(RECORDS SHOWN begins)

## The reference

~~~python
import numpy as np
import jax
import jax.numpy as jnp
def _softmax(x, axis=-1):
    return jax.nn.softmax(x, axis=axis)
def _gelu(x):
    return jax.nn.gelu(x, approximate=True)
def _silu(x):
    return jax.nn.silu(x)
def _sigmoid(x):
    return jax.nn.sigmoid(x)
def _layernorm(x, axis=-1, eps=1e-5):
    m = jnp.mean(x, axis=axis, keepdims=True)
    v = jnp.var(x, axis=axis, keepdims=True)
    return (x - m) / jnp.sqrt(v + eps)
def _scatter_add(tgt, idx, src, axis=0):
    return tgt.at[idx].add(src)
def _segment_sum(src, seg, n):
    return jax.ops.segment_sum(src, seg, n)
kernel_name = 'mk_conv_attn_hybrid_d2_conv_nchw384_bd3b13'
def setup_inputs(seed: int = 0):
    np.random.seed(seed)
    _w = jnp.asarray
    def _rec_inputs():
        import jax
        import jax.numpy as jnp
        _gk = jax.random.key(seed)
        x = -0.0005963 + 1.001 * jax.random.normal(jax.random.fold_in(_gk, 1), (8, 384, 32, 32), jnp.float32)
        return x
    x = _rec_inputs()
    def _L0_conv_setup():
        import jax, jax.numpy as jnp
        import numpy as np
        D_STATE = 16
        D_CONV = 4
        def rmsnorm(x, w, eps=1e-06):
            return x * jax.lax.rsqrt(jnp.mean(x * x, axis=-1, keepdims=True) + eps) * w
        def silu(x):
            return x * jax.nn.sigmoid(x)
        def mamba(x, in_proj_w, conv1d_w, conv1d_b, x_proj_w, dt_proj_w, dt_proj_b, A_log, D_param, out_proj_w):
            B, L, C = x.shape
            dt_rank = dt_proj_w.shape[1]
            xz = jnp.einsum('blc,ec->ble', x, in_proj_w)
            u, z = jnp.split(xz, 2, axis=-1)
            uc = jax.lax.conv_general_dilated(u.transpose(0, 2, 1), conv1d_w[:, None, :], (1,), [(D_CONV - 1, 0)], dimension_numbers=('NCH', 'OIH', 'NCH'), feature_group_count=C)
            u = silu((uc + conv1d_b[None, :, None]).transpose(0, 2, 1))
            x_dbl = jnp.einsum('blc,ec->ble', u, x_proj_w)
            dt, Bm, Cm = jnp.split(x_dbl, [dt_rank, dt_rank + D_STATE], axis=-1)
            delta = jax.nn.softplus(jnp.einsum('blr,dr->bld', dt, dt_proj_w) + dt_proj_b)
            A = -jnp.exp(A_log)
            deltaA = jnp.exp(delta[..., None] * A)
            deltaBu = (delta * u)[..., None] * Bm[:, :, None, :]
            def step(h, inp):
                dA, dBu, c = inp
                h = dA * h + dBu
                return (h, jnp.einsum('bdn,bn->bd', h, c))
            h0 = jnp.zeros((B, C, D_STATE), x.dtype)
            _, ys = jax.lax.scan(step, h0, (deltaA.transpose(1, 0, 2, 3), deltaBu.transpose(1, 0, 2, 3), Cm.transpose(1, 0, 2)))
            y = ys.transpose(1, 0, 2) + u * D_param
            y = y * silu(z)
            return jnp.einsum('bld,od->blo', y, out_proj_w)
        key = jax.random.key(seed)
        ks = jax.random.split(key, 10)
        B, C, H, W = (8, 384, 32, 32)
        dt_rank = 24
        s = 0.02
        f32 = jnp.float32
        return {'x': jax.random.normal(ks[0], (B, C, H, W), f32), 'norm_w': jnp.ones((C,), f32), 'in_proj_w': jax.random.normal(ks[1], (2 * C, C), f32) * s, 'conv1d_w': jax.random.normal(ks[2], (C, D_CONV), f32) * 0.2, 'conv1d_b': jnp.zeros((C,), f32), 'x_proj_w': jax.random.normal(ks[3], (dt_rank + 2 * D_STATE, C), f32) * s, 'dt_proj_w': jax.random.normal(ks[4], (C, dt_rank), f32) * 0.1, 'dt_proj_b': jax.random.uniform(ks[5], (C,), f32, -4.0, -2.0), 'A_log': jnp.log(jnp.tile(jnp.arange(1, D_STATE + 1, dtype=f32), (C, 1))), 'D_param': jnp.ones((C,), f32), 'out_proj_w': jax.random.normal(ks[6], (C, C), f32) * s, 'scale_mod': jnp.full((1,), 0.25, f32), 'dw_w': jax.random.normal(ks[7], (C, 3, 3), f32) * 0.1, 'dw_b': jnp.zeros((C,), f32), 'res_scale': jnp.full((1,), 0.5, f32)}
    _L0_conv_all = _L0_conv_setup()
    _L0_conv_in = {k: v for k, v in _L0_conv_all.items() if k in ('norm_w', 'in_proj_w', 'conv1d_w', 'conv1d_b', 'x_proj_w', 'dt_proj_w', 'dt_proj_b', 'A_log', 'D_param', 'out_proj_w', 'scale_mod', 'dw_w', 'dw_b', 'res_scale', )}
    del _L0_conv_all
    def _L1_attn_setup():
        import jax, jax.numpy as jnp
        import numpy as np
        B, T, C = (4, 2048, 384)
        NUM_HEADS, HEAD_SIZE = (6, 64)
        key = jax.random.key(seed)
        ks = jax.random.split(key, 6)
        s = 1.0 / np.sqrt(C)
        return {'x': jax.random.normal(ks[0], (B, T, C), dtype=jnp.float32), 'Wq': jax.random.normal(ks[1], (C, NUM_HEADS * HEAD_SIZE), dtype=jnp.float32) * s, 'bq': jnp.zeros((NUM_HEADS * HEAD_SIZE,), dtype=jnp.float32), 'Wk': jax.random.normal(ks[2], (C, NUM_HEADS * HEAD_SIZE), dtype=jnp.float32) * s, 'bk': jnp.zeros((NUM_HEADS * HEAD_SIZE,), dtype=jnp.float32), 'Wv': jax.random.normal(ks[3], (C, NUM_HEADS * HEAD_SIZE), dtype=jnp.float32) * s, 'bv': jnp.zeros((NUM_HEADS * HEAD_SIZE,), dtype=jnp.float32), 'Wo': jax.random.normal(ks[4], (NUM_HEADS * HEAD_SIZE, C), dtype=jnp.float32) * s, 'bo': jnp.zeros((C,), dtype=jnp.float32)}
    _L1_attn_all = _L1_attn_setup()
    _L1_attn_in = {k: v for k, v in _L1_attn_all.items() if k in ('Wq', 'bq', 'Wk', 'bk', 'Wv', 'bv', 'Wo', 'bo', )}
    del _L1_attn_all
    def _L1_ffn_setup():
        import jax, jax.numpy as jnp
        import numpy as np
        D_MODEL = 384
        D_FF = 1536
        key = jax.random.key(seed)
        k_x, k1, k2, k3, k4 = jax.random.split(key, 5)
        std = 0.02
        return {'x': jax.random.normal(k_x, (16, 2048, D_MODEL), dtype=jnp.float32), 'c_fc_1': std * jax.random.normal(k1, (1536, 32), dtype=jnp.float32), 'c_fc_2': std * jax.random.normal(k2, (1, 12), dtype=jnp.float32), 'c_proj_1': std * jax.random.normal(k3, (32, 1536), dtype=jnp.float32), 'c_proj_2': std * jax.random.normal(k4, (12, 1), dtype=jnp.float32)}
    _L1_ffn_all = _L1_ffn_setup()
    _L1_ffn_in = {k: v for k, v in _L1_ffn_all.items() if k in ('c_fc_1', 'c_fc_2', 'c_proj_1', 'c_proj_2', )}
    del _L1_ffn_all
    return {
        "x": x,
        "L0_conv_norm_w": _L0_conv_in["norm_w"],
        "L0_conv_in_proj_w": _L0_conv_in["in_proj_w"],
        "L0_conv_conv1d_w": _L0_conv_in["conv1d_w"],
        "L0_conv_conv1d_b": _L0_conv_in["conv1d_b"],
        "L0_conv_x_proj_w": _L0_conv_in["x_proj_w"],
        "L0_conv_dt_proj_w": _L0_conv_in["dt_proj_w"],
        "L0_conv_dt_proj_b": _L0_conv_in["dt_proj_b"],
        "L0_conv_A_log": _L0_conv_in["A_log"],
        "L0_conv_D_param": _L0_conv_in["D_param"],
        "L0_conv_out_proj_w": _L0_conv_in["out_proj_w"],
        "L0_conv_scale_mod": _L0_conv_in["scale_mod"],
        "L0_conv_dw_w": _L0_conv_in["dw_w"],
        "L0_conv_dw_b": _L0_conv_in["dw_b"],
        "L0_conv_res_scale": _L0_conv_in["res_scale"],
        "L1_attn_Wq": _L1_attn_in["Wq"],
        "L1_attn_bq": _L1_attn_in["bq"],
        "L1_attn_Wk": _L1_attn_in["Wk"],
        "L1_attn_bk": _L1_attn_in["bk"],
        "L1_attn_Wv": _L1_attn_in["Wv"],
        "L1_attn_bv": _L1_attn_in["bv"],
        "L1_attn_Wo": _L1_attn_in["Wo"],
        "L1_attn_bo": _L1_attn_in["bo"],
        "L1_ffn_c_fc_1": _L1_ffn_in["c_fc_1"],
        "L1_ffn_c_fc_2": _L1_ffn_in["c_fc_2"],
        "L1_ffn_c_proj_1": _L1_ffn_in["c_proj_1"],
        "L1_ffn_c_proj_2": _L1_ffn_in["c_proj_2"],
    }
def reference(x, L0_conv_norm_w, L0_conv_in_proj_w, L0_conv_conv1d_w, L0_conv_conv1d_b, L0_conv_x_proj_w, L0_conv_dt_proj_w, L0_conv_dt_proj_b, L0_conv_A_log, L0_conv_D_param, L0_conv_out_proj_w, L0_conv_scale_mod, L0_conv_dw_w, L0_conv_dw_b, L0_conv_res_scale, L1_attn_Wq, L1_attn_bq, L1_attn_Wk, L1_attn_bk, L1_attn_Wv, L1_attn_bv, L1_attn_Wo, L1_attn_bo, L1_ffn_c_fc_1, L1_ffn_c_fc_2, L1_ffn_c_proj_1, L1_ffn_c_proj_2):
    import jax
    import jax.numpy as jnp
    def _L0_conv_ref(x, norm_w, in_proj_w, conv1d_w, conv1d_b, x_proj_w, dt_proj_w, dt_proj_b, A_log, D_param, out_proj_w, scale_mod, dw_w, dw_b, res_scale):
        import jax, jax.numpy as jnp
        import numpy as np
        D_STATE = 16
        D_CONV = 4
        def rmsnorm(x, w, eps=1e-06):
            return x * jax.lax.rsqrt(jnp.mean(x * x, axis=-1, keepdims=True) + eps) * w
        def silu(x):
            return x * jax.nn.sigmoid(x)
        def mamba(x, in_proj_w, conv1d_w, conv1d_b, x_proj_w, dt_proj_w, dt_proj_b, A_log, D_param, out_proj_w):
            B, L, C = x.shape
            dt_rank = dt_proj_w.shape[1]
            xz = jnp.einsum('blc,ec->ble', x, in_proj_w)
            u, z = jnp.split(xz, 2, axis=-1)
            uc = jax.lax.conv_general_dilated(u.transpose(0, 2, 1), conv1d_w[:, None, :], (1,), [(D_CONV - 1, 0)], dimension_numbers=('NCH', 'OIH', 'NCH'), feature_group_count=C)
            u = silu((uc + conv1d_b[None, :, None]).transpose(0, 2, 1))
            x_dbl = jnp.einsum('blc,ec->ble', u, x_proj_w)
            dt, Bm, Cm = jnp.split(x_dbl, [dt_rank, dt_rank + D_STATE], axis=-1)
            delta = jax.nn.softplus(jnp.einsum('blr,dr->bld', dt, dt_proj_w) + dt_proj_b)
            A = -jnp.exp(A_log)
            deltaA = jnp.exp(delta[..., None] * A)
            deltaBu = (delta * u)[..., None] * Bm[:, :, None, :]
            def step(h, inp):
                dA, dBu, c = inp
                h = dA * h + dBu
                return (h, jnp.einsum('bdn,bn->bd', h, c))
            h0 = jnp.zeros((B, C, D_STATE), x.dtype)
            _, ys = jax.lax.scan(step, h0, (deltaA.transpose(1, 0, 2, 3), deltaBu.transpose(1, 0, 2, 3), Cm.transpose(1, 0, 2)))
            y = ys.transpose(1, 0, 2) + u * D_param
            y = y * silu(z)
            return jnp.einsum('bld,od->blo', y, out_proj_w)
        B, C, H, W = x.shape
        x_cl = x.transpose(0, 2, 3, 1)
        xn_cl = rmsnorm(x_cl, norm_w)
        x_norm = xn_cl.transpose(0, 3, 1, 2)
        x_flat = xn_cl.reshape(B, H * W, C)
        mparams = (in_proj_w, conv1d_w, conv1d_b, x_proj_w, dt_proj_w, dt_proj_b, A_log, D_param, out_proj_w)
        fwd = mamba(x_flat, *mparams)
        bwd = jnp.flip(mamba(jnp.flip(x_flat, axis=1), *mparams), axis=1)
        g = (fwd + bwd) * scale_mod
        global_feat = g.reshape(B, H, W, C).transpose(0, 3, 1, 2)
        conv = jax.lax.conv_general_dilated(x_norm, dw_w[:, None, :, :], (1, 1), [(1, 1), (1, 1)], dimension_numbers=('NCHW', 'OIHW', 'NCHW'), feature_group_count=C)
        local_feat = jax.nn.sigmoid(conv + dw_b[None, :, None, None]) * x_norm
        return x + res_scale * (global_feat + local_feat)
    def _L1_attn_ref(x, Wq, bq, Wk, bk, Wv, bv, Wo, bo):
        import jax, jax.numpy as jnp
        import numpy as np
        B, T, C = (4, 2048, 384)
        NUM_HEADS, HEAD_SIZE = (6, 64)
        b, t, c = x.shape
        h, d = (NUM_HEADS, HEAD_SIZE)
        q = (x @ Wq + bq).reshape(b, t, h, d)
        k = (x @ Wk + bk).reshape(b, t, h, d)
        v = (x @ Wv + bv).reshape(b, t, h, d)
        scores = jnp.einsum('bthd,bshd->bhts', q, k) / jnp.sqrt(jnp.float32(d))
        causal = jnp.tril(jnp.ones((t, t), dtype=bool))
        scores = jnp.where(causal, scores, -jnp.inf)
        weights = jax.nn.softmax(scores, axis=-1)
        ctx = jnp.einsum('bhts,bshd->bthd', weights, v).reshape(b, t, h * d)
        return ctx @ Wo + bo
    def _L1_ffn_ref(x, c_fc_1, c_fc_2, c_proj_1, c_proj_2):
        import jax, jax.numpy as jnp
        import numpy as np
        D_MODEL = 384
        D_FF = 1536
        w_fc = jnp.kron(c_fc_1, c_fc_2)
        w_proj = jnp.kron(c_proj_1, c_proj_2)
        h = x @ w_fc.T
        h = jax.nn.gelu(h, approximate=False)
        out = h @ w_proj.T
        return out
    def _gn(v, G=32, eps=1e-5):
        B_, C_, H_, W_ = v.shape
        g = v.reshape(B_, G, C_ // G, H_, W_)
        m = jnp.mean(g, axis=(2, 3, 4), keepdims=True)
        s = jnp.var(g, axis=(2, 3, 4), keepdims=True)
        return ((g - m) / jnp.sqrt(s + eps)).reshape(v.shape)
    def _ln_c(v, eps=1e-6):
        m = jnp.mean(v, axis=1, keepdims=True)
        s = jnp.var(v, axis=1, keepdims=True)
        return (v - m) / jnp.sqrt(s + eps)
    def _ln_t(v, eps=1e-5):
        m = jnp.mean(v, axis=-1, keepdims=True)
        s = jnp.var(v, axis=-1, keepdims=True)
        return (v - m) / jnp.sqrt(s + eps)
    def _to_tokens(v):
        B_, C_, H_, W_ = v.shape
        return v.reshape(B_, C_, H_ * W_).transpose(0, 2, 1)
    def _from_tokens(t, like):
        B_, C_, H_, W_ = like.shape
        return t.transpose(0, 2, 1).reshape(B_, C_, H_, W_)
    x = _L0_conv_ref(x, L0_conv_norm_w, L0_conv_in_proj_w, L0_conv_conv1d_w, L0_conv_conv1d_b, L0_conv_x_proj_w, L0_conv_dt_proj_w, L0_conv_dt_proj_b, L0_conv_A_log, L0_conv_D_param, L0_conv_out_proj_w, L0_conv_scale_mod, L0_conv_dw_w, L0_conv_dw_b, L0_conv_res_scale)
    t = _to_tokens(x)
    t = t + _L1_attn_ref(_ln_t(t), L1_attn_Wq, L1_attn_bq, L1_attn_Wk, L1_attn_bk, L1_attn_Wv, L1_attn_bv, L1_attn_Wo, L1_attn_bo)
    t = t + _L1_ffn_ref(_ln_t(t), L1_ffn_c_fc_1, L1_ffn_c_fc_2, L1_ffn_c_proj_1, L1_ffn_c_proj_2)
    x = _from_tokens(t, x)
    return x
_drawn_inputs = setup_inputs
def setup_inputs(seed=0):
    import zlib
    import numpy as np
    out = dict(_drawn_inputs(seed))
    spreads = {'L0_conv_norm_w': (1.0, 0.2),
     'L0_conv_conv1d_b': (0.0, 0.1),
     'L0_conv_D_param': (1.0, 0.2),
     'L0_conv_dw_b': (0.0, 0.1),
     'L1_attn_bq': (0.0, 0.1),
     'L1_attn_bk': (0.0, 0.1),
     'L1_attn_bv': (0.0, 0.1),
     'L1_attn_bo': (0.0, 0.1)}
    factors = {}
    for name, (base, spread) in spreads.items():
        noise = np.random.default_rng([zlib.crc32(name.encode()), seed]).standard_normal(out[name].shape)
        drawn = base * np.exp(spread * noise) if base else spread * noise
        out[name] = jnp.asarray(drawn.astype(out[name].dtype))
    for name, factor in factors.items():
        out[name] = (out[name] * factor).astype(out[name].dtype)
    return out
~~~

(RECORDS SHOWN ends)

PROBLEM TO WORK ON: The lines that contain the word "noise" are wanted; copy each of them from the records.

PROBLEM SOLUTION:
        noise = np.random.default_rng([zlib.crc32(name.encode()), seed]).standard_normal(out[name].shape)
        drawn = base * np.exp(spread * noise) if base else spread * noise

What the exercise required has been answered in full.